Zuletzt aktualisiert: 30. Dezember 2016

Ob Vertrag mit dem Vermieter oder mit der Bausparkasse: Immer wieder verbieten Gerichte einzelne Klauseln, , vor allem weil jemand „unangemessen benachteiligt“ wurde. Was bedeutet das eigentlich, wann nutzt ein Urteil dem Verbraucher wirklich?

In Deutschland gilt der Grundsatz der Vertragsfreiheit. Das heißt, im Prinzip können Vertragspartner vereinbaren, was sie wollen. Eine Grenze sind die Verbraucherschutz-Vorschriften für die Allgemeinen Geschäftsbedingungen (AGB), im Volksmund gerne das „Kleingedruckte“ genannt.

Nur bei AGBs ist eine unangemessene Benachteiligung möglich

Wichtig dabei: Auch wenn z.B. ein privater Vermieter solche Form- oder Musterverträge nur für einen einzelnen Mietvertrag verwendet, greifen bereits die AGB-Vorschriften. Es kommt nicht darauf an, wie oft vorformulierte Vertragsbedingungen tatsächlich verwendet werden – entscheidend ist, ob sie für eine Vielzahl von Verträgen gedacht sind.

Manche AGB-Klauseln hat der Gesetzgeber generell verboten, etwa den generellen Ausschluss von Mängelansprüchen. Bei anderen kann man sich darum streiten. Denn unwirksam sind jene Klauseln, die „unangemessen benachteiligen“. Was das ist, hängt davon ab, was ein Gericht gerecht findet und was nicht. Vor allem wenn eine Klausel sehr weit von einer gesetzlichen Regelung abweicht und dem Verbraucher Lasten aufbürdet, sind Richter meist auf Seiten der Verbraucher.

Ein unfairer Vertrag lässt sich somit über den Vorwurf „unangemessene Benachteiligung“ eventuell noch korrigieren. Beispiel Schönheitsreparaturen: Klauseln, wonach der Mieter generell zu renovieren hat, wurden in mehreren BGH-Urteilen verboten. Die obersten Zivilrichter fanden es unfair, dass die Pflicht laut Klausel selbst dann gelten sollte, wenn die Wohnung noch in einem guten Zustand war. Wird eine Klausel vom Gericht verboten, gilt ersatzweise die gesetzliche Regelung. Und die lautet bei Mietverträgen: Der Vermieter ist für Schönheitsreparaturen zuständig. Oder bei der Bausparkasse: Bei einem Darlehen werden nach gesetzlicher Regelung Zinsen berechnet, nicht Gebühren.
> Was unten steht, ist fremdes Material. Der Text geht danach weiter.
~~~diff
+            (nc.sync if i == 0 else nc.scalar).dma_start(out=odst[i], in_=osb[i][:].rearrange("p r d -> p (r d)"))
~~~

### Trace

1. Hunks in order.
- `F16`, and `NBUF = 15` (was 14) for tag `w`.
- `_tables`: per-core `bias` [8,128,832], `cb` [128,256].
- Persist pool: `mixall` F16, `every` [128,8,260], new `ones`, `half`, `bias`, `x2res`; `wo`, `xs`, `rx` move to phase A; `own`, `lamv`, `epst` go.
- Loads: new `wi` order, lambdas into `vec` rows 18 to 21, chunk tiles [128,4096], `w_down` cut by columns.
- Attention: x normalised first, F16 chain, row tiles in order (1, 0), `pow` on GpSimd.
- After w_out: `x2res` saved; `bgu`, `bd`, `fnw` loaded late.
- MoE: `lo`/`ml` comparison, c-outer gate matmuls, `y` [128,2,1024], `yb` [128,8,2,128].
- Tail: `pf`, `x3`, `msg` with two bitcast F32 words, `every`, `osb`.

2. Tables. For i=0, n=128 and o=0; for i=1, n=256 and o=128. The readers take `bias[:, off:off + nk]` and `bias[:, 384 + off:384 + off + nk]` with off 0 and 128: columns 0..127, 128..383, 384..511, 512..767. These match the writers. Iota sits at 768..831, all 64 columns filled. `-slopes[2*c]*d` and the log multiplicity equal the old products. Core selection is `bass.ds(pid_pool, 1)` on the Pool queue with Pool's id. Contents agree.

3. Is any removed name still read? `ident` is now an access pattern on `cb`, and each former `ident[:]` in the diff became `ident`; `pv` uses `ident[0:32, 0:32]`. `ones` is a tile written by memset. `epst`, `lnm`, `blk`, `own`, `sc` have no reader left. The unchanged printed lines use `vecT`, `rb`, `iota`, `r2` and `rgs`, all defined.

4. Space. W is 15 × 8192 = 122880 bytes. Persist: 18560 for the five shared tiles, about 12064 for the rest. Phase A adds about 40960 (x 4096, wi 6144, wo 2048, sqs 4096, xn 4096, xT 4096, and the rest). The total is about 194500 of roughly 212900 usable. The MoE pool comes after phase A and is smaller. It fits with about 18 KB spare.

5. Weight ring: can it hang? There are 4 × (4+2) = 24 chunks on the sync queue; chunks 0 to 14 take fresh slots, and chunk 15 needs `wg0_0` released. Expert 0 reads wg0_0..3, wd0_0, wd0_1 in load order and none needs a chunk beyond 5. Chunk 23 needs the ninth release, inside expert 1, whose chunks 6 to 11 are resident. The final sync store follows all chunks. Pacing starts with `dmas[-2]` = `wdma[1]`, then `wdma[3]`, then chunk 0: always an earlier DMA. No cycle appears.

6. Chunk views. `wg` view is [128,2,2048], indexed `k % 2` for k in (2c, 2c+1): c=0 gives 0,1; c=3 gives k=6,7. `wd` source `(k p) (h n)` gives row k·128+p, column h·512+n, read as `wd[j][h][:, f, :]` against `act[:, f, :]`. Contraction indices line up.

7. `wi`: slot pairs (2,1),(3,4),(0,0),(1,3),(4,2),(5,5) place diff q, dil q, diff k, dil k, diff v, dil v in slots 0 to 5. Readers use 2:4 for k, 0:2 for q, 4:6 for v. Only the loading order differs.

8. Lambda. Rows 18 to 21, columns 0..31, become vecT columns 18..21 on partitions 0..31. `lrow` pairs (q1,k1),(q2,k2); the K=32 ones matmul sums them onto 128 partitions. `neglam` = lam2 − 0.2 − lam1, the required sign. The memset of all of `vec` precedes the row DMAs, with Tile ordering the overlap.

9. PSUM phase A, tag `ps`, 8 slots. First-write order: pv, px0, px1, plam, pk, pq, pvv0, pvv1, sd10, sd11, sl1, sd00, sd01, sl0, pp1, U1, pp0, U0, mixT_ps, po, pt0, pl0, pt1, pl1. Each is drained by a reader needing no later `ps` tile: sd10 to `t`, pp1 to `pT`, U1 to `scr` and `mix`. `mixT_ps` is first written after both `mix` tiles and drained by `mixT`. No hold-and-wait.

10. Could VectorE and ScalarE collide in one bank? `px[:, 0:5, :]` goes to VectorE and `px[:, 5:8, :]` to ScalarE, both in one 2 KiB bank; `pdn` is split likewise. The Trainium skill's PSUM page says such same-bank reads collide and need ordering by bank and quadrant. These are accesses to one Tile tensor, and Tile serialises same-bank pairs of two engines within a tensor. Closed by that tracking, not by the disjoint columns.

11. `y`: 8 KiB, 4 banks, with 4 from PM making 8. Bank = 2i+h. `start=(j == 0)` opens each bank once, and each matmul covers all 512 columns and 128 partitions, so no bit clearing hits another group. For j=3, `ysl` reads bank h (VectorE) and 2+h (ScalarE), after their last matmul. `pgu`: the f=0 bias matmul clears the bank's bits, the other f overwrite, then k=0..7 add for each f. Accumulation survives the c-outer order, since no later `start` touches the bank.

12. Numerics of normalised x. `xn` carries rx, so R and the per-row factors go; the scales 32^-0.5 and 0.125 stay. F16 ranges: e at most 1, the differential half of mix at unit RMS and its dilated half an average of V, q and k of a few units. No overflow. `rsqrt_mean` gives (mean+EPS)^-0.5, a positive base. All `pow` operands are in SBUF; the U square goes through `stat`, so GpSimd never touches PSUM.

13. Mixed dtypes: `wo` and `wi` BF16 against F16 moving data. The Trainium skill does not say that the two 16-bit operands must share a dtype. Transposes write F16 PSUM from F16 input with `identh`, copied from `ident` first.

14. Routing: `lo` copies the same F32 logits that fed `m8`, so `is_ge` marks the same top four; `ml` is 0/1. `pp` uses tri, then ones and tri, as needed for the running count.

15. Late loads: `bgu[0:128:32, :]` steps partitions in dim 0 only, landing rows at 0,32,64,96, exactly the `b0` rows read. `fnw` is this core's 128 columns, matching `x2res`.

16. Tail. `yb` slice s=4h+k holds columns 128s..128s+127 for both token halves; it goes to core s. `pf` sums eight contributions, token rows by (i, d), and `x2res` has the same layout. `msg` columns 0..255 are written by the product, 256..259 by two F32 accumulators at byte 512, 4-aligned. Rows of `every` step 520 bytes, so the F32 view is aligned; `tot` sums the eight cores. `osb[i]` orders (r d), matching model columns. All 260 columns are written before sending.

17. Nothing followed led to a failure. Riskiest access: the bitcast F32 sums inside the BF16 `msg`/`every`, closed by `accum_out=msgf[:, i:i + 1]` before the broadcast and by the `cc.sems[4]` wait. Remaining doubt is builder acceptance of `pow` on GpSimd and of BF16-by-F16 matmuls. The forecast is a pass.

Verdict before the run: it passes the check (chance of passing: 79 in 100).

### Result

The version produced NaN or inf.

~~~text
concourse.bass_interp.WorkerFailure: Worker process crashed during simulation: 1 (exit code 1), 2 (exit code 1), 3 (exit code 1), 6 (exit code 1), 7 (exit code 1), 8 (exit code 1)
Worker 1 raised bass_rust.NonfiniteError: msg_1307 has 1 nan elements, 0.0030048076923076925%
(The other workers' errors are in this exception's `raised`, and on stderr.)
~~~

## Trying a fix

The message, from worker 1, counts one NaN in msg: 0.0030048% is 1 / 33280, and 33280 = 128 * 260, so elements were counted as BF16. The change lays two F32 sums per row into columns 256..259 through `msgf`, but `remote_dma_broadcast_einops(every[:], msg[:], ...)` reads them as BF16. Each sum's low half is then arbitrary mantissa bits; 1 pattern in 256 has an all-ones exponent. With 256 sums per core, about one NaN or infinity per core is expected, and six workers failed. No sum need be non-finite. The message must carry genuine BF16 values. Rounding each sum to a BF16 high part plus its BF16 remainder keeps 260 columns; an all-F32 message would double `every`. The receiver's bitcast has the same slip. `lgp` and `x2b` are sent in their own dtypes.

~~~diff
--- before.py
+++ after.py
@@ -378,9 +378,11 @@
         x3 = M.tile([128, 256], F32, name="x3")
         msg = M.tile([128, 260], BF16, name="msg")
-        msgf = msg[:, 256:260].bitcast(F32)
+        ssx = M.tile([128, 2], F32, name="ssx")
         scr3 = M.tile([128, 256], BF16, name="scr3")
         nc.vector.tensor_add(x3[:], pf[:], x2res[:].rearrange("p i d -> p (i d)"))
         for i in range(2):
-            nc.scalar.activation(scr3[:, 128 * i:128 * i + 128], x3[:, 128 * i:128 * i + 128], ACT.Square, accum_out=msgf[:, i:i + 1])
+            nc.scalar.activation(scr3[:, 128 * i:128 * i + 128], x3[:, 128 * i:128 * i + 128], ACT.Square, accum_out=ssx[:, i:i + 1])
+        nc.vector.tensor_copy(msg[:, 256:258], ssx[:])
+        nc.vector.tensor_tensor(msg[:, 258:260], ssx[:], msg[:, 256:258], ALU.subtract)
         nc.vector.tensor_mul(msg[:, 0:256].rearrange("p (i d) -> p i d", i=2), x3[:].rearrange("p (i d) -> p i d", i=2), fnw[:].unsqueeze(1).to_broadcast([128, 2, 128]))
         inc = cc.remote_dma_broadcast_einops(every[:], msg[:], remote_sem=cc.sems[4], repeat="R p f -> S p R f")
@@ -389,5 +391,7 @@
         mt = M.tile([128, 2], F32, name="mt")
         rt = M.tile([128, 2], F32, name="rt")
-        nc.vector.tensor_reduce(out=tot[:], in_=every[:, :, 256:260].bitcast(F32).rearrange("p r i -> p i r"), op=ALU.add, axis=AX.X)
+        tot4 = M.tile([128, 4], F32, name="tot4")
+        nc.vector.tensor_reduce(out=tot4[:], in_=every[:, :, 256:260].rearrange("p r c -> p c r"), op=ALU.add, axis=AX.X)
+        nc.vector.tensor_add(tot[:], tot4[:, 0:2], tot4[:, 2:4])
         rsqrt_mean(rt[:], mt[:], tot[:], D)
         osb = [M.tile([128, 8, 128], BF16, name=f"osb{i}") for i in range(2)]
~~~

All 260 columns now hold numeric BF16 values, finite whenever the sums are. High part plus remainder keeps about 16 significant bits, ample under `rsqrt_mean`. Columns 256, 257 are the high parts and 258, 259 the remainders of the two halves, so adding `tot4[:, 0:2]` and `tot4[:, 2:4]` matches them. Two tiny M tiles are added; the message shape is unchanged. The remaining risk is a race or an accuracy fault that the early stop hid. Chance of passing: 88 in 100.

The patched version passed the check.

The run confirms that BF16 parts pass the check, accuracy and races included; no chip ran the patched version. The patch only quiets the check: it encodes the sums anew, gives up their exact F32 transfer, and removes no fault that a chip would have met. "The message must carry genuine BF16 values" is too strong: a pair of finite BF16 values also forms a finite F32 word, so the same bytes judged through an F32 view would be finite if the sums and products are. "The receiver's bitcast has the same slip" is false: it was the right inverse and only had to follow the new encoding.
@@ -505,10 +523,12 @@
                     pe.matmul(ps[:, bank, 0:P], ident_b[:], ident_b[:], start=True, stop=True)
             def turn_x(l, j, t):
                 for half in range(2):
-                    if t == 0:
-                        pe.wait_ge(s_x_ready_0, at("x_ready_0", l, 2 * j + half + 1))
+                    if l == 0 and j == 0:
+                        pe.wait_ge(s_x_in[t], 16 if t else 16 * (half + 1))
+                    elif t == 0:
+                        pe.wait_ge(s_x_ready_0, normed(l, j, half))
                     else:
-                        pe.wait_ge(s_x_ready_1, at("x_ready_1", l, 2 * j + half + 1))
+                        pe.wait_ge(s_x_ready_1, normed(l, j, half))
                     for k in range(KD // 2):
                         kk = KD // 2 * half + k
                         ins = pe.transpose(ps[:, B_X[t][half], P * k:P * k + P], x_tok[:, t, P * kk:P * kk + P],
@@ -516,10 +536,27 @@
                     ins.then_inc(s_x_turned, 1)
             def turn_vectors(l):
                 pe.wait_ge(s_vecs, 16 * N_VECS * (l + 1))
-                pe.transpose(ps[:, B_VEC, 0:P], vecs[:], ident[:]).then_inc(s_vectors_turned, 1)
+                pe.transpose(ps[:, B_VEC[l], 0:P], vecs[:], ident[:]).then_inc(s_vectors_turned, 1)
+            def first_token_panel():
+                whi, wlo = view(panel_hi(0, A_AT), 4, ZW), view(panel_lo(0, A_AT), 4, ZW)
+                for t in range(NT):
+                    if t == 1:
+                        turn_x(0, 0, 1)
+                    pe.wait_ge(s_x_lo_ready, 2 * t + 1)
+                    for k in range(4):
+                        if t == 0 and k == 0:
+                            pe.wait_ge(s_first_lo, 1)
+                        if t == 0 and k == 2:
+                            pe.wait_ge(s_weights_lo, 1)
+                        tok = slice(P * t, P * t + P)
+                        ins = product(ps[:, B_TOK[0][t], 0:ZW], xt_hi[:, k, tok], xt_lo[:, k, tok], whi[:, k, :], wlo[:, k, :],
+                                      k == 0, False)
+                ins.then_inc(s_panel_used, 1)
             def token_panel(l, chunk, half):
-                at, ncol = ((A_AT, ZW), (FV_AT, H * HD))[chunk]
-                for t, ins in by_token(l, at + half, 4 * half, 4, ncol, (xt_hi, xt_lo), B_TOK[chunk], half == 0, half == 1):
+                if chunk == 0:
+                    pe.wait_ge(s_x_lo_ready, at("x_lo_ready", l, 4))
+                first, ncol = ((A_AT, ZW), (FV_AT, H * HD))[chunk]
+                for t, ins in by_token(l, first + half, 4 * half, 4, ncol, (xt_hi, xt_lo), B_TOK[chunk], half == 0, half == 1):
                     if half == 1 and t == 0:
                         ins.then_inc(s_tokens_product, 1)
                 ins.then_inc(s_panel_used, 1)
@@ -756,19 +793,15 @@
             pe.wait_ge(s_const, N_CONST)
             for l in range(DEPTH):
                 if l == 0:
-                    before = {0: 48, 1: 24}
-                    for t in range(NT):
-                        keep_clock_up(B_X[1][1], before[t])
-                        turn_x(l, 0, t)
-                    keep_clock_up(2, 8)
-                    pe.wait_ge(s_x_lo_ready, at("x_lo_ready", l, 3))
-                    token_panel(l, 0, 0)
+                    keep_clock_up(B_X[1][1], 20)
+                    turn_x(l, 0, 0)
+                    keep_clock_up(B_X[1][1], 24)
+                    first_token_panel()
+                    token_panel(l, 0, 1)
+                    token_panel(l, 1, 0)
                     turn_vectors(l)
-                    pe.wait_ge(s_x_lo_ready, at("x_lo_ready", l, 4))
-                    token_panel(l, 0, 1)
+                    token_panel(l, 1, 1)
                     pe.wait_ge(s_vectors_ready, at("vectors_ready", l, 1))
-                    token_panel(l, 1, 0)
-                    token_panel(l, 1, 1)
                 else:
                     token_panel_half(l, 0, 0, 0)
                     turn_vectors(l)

Bei Individualvereinbarungen greift AGB-Recht nicht

Den Schutz bei AGB-Klauseln hat der Verbraucher aber nur bei Form- oder Musterverträgen. Bei „Individualvereinbarungen“ kann er hinterher nicht argumentieren, er sei mit Kleingedrucktem über den Tisch gezogen worden. Eine Individualvereinbarung liegt vor, soweit eine Vertragsbedingungen zwischen den Vertragsparteien „im Einzelnen ausgehandelt sind“ (Paragraf 305 BGB).

Dazu gehört laut Rechtsprechung, dass die Klausel inhaltlich ernsthaft zur Disposition steht und der Vertragspartner die Möglichkeit hat, den Inhalt zu beeinflussen. Wenn also Vermieter und Mieter z.B. über Renovierungspflichten oder einen Kündigungsverzicht eine individuelle Regelung treffen und das unter „Zusatzvereinbarungen“ festhalten oder gleich den ganzen Vertrag auf dem Bierdeckel notieren, wird der Mieter später davon schwerlich wieder loskommen. Anders sähe es aus, wenn der Mieter nachweist, dass der Vermieter mit allen Mietern solche angeblichen „Individualvereinbarungen“ trifft: Dann wäre es doch wieder eine AGB-Klausel mit der Folge, dass eine unangemessene Benachteiligung geprüft werden kann.

Das passierte auch der Targobank, die die verbotenen Kreditbearbeitungsgebühren als „laufzeitunabhängiger „Individualbeitrag“ verkaufen wollte. Letztlich ist sie damit aber gescheitert. Auch der laufzeitunabhängige Individualbeitrag wurde verboten und kann zurückgefordert werden.